Chanukah is celebrated in the northern hemisphere at the darkest time of the year. The nine branched menorah, also known as a Chanukah, is placed in windows by way of pointing to the Light of the Holy One. The timing of the festival in the midst of winter reinforces the image of moving from darkness to light. Many of those who observe Chanukah understand the candles as offering a spiritual light enabling people to overcome difficulties, allowing them to move from places of personal darkness towards light.
In the Jewish mystical tradition light is synonymous with the Divine. Robin Levinson observes that one such powerful image is of the overwhelming energy of God’s light shattering the vessel that held it and scattering it into countless “holy sparks” that spread across the entire universe. So we find the mystical tradition of “raising holy sparks” connected with the mandate to Jews of tikkun olam – repairing the world.
Looking down at the Ground Zero site that afternoon in 2001 each team of workers was like the nine-branched menorah. This was no place for working as a solitary individual. Together they were shedding light, differing with darkness, repairing a rupture in the world. As I walked away with that image flooding my imagination I was crying.
The tears streaming down my cheeks were a common sight around Ground Zero. I wondered if others were coming away wondering how to be part of “holy sparks” of the Creator’s light. More than a cathartic response to the emotional intensity of Ground Zero, the tears were in recognition and acknowledgement of the internal shift on my spiritual landscape that came from being present at the site. Like most sacred places of pilgrimage the pilgrim comes away changed and transformed in some way because of being present in the presence of the sacred.

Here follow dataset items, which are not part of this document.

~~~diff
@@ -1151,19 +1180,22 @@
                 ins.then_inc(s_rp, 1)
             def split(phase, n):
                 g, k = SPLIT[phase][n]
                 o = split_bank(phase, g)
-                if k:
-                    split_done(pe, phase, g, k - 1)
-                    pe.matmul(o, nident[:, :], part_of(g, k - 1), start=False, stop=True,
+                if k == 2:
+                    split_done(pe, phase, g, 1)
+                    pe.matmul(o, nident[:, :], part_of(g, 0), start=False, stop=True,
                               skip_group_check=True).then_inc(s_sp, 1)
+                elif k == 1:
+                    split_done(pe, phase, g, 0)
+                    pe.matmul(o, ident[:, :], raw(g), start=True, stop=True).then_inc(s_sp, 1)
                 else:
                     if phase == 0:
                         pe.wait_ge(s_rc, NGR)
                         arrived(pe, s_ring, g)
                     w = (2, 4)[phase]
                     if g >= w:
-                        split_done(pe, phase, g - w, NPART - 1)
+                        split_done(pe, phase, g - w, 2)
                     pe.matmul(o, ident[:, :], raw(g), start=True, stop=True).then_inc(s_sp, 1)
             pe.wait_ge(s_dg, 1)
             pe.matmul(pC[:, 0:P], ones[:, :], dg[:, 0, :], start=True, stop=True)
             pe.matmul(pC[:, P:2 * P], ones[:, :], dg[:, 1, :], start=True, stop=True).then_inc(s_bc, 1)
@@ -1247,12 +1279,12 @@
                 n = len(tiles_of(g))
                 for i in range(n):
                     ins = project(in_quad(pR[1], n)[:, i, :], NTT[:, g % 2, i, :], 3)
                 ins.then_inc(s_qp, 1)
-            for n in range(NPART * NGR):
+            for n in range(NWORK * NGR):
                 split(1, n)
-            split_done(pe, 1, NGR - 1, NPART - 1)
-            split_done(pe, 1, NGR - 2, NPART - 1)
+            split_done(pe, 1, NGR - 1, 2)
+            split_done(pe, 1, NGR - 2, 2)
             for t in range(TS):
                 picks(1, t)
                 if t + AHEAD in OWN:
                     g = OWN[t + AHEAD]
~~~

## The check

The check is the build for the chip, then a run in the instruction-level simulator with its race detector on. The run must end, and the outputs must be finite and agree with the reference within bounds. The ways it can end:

I returned to historic St. Paul’s Chapel where George Washington was inaugurated as President of the United States. It had been transformed from a place of worship into a respite center for the workers at Ground Zero. A place of worship was revealing the meaning of service.
Inside cots were set up for workers to nap on, food was served to them from the kitchens of New York’s finest restaurants, massages were offered to exhausted and stressed workers many of whom had not seen home in days.
That night as I travelled on a train to rural Connecticut I realized that I was leaving a place where terror had ripped the veil of American innocence. I was heading to the bucolic beauty of a conference center alongside a river surrounded by the resplendent beauty of the colors of the last changing leaves of fall. My destination felt both like a dislocation from the reality of Ground Zero and a reminder of human beauty coexisting with it.
On the train ride I remembered some lines from Yeats – “I have spread my dreams under your feet. Tread softly because you tread on my dreams.” I wondered, as I still do, how we will tread softly on the dreams of the Holy for the entire human family.
Perhaps the answer lies beyond the memories of the carnage of Ground Zero in the other story of Ground Zero. It was a story of people uniting in their common humanity across boundaries of religion, place or race. Selflessness was unassumingly assumed. Holy sparks of light were present in the determination to overcome the darkness of what had happened. Anger, loss and grief were giving way to oneness discovered in service and generous hearts at work.
I don’t know your memories and experiences of Ground Zero but mine were transformative. 9/11 and Ground Zero still beckon with the invitation to oneness that takes us beyond our own memories and into the well-being of all. We’re still invited to be holy sparks for goodness and repairing the world.